### EXERCISE DATA
Content starts

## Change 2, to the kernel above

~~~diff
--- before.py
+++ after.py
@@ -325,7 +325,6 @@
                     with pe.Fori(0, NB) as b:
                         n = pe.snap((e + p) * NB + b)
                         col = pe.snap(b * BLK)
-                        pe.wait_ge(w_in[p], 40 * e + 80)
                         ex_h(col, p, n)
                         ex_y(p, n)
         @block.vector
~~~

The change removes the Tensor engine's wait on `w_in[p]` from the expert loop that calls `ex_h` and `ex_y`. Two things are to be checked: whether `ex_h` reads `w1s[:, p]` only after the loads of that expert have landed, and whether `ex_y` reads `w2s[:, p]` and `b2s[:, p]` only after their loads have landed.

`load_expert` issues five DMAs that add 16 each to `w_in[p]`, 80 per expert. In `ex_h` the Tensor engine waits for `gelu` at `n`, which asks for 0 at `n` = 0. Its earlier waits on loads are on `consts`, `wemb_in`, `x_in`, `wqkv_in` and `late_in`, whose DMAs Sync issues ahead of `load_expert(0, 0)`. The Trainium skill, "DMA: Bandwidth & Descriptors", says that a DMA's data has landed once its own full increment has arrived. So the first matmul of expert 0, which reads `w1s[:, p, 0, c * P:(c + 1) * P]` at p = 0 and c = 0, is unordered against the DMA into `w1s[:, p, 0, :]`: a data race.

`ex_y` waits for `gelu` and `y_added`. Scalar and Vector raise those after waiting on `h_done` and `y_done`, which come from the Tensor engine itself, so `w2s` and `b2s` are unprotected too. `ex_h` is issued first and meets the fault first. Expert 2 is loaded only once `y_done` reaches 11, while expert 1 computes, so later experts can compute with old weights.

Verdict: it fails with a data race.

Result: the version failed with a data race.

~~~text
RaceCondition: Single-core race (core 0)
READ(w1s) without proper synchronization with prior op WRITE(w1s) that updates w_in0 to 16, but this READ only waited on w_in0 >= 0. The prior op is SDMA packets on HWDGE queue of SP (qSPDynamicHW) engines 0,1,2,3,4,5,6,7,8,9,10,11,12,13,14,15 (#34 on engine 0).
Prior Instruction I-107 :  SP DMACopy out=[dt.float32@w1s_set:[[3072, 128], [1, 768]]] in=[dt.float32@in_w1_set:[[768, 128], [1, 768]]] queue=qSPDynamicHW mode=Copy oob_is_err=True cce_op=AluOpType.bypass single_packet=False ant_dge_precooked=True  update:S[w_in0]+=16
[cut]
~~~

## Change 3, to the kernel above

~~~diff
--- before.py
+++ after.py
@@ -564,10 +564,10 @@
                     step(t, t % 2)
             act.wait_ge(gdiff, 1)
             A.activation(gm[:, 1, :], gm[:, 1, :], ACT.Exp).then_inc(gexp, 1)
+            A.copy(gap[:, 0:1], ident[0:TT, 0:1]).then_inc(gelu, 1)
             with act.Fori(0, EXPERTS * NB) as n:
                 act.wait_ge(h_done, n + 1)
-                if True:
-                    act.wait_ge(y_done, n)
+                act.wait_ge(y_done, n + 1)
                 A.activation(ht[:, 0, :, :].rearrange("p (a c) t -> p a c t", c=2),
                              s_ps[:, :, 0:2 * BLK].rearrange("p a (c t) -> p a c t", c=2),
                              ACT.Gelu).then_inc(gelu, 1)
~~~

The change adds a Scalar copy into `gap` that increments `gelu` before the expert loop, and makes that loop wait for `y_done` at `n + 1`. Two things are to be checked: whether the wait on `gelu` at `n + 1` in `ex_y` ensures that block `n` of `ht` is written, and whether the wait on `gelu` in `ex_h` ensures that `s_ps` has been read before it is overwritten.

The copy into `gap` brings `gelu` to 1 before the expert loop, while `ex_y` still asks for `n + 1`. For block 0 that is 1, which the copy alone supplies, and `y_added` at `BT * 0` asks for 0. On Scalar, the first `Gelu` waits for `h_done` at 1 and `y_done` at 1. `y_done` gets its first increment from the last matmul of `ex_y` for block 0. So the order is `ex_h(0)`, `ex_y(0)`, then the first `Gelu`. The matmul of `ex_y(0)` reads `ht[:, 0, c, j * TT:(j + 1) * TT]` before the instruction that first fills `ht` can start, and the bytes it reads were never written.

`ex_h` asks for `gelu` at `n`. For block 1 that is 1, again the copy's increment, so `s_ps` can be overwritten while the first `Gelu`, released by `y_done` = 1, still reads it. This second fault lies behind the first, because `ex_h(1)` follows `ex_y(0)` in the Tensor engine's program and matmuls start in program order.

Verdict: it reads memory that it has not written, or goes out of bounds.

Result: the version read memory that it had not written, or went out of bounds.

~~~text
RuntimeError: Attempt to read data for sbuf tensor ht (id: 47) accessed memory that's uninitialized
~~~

Content ends
Content starts

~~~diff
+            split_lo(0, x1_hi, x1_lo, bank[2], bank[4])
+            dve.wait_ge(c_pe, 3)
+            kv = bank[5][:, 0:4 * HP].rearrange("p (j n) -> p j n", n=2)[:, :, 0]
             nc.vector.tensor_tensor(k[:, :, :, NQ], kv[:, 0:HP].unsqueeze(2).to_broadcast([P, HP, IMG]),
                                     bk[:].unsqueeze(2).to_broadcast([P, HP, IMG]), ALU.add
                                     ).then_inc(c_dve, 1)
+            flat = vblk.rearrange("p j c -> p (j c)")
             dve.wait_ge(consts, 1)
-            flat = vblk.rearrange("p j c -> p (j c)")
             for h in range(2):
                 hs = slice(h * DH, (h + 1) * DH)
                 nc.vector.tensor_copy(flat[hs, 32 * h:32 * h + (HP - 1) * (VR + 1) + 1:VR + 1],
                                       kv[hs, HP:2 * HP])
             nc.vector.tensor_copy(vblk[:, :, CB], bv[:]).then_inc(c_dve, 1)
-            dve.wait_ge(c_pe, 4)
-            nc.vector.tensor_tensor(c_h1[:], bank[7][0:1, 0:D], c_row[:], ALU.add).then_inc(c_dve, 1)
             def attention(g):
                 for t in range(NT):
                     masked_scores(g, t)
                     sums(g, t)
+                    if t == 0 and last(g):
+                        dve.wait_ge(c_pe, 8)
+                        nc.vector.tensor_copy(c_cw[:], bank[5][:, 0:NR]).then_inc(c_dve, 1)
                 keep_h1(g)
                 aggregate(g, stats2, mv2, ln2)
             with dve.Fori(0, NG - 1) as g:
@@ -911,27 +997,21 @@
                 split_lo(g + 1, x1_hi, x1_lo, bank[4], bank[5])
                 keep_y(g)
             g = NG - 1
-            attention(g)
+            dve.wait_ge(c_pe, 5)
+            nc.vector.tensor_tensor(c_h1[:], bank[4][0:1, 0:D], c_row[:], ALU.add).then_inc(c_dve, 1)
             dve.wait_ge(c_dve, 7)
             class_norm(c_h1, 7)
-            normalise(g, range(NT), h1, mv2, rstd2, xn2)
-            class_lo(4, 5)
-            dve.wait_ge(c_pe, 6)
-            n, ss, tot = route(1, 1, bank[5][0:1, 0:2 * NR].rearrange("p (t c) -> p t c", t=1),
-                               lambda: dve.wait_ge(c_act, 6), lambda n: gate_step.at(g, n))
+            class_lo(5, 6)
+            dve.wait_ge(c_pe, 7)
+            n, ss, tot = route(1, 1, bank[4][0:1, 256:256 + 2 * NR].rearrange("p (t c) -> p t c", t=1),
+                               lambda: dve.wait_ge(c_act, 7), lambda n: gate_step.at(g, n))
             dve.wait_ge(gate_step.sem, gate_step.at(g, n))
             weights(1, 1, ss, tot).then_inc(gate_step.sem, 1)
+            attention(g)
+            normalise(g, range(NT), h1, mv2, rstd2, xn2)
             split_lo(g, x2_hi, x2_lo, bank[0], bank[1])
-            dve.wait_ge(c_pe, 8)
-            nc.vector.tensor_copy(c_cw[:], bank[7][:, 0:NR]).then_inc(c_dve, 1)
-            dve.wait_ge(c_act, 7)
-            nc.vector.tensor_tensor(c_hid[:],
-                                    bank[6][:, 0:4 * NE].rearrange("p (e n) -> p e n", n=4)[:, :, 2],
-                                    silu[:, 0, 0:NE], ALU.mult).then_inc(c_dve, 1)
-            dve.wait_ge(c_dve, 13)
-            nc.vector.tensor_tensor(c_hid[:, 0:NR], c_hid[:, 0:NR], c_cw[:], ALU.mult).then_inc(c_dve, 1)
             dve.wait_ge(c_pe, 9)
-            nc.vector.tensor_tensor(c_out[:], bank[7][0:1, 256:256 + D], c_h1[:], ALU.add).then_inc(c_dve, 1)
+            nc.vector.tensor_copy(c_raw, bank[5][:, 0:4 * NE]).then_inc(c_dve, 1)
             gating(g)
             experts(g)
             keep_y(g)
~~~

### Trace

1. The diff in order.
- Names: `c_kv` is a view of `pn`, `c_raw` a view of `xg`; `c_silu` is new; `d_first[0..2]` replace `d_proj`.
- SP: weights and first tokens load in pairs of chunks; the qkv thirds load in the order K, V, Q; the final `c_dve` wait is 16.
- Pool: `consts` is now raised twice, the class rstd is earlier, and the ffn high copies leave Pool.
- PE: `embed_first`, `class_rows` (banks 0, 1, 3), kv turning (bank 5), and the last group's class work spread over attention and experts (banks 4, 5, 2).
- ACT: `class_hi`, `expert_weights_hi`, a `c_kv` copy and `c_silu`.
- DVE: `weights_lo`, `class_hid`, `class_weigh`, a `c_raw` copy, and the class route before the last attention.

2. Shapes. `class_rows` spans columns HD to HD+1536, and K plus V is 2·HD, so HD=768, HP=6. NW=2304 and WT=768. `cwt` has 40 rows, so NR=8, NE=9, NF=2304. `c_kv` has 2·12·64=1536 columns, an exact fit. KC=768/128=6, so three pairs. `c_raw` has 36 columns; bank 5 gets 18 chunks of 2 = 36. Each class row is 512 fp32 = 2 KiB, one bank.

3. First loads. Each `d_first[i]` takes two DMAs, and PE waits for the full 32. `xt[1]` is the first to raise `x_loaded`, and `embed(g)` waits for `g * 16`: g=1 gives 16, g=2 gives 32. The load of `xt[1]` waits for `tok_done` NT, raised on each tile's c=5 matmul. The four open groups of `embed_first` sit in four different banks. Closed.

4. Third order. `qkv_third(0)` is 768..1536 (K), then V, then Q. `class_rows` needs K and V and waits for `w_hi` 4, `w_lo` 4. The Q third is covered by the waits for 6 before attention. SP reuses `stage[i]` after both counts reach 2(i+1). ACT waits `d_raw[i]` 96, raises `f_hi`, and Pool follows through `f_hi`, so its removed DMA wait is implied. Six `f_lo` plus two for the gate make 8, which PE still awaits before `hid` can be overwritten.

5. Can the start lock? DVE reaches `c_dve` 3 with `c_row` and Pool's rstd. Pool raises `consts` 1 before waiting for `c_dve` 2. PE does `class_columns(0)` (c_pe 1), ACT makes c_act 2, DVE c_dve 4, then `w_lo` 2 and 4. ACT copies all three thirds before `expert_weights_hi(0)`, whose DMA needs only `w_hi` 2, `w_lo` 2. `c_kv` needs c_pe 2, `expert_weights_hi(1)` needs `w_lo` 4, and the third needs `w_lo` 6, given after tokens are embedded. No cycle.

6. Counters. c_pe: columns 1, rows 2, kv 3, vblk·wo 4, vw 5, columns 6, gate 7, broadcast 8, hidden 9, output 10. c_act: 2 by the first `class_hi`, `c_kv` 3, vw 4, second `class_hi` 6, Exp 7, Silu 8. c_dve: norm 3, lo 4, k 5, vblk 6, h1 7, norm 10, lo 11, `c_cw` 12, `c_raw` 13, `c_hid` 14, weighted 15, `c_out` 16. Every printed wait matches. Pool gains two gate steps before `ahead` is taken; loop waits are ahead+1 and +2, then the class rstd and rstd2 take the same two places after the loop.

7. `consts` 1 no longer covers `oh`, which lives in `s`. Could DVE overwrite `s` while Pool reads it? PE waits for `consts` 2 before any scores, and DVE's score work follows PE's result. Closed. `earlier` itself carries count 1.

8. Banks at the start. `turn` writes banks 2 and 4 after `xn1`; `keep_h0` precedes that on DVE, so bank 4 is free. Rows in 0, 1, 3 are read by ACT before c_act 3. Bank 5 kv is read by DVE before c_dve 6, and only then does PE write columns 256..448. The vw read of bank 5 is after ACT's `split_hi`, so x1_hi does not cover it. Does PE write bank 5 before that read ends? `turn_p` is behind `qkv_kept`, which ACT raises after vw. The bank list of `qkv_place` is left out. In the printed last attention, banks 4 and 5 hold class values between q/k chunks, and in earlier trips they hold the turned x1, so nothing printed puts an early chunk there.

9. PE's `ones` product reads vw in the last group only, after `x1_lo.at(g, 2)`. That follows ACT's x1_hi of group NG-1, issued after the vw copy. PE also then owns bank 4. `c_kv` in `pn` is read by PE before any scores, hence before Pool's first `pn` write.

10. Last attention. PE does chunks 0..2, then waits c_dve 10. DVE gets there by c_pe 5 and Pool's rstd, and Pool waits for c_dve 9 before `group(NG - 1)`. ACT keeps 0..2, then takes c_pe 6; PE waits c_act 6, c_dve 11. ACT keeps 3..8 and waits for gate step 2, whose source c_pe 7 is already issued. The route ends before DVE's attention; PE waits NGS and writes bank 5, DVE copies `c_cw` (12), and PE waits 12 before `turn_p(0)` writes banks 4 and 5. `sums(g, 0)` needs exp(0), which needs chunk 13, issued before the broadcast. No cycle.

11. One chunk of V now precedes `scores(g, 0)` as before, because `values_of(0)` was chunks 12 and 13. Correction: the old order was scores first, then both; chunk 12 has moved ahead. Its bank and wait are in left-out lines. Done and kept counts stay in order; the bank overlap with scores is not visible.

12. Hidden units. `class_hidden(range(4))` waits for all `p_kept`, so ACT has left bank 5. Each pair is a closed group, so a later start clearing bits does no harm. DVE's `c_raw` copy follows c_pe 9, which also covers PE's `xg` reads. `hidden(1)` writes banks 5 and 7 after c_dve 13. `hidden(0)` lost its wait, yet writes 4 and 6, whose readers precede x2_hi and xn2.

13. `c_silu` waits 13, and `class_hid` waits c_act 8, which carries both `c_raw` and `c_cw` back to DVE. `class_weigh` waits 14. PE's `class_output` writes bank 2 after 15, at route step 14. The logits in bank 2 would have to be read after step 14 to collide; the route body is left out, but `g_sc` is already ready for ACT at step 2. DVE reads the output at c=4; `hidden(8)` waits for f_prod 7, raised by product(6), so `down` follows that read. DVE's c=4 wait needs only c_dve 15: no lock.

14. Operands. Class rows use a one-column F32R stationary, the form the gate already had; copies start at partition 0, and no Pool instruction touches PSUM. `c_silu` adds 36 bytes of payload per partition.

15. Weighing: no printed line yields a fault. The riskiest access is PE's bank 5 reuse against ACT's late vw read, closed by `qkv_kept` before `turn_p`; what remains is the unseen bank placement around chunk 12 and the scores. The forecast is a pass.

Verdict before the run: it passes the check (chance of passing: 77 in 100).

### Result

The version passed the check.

Content ends

### AIM OF THE TASK
Every line above with the word "both" belongs in the answer, copied as written.

### OUTPUT OF THE TASK
4. Third order. `qkv_third(0)` is 768..1536 (K), then V, then Q. `class_rows` needs K and V and waits for `w_hi` 4, `w_lo` 4. The Q third is covered by the waits for 6 before attention. SP reuses `stage[i]` after both counts reach 2(i+1). ACT waits `d_raw[i]` 96, raises `f_hi`, and Pool follows through `f_hi`, so its removed DMA wait is implied. Six `f_lo` plus two for the gate make 8, which PE still awaits before `hid` can be overwritten.
11. One chunk of V now precedes `scores(g, 0)` as before, because `values_of(0)` was chunks 12 and 13. Correction: the old order was scores first, then both; chunk 12 has moved ahead. Its bank and wait are in left-out lines. Done and kept counts stay in order; the bank overlap with scores is not visible.
13. `c_silu` waits 13, and `class_hid` waits c_act 8, which carries both `c_raw` and `c_cw` back to DVE. `class_weigh` waits 14. PE's `class_output` writes bank 2 after 15, at route step 14. The logits in bank 2 would have to be read after step 14 to collide; the route body is left out, but `g_sc` is already ready for ACT at step 2. DVE reads the output at c=4; `hidden(8)` waits for f_prod 7, raised by product(6), so `down` follows that read. DVE's c=4 wait needs only c_dve 15: no lock.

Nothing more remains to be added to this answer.